Records for this task
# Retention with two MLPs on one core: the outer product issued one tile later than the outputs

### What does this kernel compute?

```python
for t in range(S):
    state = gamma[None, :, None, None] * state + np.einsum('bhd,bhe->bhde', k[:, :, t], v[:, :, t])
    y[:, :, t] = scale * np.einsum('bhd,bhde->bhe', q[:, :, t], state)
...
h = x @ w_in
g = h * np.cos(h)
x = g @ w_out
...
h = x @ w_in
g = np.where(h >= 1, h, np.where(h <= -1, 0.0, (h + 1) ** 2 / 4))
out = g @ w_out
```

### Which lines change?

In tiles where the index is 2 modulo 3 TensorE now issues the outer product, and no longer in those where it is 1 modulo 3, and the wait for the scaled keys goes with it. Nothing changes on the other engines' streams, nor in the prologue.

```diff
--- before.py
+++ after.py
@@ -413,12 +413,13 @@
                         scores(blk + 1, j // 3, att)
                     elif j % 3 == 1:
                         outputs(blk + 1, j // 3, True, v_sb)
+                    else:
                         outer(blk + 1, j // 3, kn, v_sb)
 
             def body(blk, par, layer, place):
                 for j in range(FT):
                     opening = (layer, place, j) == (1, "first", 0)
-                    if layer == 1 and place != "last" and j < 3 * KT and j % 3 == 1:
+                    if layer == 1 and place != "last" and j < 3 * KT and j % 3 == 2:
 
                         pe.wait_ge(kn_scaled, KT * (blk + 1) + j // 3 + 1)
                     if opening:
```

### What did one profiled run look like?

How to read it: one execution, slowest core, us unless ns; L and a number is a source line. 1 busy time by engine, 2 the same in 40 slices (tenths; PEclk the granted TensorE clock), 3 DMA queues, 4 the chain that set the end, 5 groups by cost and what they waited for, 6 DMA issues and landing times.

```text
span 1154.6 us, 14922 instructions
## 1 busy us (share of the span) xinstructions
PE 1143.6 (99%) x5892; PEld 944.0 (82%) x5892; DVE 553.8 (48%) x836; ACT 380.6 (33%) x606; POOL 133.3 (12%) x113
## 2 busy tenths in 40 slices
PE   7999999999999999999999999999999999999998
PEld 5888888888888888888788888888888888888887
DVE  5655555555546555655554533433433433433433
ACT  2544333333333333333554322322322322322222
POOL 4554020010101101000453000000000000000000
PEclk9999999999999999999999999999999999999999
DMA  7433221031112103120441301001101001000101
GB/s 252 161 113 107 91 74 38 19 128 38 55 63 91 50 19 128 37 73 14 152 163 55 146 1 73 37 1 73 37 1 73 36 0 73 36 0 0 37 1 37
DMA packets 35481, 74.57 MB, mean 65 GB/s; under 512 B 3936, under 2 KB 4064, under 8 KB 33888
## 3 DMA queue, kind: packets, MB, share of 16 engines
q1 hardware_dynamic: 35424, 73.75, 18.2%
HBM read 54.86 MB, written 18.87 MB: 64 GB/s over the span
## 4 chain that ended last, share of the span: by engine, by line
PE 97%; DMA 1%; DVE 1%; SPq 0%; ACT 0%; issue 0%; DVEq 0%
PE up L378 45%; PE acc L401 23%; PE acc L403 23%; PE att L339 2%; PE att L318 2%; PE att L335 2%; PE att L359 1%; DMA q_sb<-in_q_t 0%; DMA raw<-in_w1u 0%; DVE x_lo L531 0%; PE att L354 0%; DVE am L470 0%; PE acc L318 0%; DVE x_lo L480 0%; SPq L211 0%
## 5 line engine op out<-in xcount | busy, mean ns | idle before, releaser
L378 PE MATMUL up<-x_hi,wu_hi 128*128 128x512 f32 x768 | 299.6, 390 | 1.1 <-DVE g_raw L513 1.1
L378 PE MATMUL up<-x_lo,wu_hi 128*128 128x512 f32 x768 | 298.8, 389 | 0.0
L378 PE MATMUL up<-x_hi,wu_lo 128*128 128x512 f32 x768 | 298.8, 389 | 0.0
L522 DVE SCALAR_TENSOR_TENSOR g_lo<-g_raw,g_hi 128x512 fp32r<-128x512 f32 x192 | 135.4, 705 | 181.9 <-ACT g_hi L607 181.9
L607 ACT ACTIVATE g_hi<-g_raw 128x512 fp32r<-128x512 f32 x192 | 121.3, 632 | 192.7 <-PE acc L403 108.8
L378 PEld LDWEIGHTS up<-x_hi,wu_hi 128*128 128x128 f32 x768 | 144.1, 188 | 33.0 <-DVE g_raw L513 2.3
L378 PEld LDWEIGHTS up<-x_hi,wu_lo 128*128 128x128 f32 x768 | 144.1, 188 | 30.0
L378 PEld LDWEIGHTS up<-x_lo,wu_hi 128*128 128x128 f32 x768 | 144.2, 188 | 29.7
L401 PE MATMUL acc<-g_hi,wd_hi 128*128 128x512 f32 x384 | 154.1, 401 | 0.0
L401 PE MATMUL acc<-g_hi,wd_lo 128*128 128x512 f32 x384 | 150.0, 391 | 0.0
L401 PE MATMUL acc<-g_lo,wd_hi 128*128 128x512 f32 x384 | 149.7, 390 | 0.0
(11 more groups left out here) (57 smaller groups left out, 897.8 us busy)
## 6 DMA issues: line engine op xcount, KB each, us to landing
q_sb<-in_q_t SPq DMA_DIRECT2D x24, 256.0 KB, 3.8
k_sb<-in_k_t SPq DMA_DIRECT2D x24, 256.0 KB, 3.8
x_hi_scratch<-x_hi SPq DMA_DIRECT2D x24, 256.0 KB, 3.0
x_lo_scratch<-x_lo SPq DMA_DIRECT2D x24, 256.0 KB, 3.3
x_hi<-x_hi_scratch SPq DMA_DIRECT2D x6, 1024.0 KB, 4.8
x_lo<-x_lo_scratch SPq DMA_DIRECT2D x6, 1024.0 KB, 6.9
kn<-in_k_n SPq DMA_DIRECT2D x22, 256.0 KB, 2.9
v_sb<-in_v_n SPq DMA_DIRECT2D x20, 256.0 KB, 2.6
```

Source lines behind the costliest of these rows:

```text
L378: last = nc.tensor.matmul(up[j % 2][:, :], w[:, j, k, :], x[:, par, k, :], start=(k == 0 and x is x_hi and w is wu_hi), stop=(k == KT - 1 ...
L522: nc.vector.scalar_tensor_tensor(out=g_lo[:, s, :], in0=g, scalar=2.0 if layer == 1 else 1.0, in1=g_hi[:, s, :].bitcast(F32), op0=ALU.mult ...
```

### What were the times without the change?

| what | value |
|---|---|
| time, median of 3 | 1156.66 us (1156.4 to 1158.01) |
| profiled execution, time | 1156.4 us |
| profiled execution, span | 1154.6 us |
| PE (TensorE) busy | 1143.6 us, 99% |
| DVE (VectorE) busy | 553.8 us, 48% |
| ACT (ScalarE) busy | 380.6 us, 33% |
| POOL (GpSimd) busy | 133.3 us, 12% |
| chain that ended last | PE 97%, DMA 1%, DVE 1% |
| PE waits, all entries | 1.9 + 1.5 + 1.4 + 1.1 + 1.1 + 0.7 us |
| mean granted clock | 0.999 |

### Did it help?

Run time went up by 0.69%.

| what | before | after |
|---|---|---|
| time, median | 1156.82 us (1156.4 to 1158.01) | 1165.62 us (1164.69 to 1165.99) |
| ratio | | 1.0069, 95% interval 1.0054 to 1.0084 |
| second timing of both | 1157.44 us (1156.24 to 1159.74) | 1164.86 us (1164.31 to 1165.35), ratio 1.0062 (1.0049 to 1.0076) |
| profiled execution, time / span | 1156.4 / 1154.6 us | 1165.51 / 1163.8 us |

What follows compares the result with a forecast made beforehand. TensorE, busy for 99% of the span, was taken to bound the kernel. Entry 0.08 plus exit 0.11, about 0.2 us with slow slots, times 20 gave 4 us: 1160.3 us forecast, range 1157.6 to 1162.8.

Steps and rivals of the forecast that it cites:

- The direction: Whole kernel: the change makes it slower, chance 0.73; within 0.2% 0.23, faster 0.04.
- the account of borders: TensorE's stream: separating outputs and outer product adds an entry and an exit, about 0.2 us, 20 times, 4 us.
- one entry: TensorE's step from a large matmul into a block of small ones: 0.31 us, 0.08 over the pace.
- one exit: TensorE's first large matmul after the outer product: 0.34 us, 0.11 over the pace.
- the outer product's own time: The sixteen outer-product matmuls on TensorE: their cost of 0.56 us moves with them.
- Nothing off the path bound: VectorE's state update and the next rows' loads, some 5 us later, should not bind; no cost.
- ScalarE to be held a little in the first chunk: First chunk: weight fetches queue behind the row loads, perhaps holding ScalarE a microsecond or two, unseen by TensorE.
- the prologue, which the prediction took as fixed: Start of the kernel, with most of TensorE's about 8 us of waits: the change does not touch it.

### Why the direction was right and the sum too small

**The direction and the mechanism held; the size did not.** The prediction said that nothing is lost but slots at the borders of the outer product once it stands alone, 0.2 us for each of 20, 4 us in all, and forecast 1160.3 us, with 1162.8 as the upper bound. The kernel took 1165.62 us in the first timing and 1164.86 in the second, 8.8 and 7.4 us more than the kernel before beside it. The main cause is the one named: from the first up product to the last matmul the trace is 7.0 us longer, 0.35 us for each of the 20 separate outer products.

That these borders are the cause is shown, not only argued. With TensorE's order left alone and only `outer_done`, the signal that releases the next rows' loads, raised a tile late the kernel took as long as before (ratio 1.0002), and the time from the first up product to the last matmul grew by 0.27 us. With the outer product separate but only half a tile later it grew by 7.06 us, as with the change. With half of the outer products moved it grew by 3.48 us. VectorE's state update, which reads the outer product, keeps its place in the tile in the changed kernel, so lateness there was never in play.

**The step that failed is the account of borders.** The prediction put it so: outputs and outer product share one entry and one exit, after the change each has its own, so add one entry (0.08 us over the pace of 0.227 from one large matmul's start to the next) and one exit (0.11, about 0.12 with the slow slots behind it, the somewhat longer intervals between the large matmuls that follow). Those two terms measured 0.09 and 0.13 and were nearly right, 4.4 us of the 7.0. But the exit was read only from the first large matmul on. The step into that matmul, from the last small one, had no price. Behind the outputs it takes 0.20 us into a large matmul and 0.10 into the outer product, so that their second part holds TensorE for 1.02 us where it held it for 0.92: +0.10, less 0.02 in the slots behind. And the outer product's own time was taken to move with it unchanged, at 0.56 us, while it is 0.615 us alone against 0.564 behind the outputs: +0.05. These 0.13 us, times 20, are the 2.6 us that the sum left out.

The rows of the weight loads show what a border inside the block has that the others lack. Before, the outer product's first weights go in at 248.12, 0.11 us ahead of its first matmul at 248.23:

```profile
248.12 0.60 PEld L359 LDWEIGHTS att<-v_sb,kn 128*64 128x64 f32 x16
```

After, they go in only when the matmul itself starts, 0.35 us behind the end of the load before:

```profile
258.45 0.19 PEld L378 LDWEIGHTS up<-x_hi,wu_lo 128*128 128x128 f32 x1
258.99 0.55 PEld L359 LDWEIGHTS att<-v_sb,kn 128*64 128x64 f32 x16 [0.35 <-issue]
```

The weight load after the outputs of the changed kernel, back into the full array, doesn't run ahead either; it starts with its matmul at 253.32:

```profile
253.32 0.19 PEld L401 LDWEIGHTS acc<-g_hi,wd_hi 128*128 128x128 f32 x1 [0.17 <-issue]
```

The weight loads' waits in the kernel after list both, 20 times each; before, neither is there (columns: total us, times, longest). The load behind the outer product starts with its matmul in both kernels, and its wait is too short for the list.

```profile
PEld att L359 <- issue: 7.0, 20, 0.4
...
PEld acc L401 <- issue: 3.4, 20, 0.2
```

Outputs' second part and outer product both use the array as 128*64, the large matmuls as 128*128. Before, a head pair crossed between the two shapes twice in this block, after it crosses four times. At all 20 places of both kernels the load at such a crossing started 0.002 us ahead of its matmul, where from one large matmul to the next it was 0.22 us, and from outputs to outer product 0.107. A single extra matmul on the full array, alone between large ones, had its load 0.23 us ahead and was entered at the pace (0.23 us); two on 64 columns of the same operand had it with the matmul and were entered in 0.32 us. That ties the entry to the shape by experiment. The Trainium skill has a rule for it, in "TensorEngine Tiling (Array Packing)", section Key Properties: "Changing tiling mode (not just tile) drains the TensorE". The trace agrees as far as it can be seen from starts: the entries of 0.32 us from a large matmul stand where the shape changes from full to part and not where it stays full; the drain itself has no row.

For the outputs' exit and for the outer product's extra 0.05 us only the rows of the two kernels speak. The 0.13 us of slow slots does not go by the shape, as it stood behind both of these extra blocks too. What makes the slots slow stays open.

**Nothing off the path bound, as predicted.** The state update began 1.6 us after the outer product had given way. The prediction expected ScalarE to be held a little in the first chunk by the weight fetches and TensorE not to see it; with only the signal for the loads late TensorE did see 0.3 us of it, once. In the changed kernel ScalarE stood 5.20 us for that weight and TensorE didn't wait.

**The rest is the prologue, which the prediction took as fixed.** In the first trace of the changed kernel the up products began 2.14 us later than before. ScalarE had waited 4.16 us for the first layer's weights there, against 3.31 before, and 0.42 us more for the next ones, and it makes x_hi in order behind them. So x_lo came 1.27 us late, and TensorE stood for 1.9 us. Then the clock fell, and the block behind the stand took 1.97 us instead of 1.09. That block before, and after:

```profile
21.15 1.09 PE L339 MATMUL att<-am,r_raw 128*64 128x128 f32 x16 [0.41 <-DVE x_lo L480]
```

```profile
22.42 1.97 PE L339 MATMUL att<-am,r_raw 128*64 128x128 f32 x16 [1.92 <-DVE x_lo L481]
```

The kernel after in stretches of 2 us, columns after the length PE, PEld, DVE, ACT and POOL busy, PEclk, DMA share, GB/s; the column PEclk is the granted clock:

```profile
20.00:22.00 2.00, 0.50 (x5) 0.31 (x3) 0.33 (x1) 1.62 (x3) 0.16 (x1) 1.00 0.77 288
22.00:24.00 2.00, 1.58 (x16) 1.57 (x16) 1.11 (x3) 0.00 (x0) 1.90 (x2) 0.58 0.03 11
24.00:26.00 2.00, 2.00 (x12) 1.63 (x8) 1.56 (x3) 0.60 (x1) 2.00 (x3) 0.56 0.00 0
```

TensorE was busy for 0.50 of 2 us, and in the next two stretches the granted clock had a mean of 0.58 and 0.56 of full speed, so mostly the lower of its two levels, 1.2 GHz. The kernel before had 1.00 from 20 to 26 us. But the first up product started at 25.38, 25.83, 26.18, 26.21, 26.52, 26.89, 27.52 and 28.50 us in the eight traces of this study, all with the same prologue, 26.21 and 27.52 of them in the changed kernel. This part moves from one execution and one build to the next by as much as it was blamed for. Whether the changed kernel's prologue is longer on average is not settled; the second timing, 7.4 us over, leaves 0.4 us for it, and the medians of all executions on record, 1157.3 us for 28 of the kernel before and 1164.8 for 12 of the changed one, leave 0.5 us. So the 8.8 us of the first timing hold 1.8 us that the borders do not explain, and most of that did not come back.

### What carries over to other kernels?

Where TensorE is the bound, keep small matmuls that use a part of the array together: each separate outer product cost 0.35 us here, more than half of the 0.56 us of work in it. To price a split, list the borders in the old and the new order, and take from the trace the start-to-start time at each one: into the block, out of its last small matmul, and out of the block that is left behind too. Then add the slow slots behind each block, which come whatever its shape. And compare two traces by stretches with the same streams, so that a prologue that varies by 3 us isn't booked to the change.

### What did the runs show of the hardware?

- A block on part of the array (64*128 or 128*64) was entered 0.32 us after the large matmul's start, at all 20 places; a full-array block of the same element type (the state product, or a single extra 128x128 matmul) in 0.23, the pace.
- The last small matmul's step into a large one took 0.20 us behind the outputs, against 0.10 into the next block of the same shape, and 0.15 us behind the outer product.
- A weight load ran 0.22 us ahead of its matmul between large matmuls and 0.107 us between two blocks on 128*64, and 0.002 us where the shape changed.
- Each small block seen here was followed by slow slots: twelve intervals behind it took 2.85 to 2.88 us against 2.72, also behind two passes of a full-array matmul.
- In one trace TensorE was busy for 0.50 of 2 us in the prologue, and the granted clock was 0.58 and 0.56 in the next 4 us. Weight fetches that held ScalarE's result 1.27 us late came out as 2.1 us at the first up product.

Work required
Could you find every line in the records above that has the string "packets" and copy it?

Your response
DMA packets 35481, 74.57 MB, mean 65 GB/s; under 512 B 3936, under 2 KB 4064, under 8 KB 33888
## 3 DMA queue, kind: packets, MB, share of 16 engines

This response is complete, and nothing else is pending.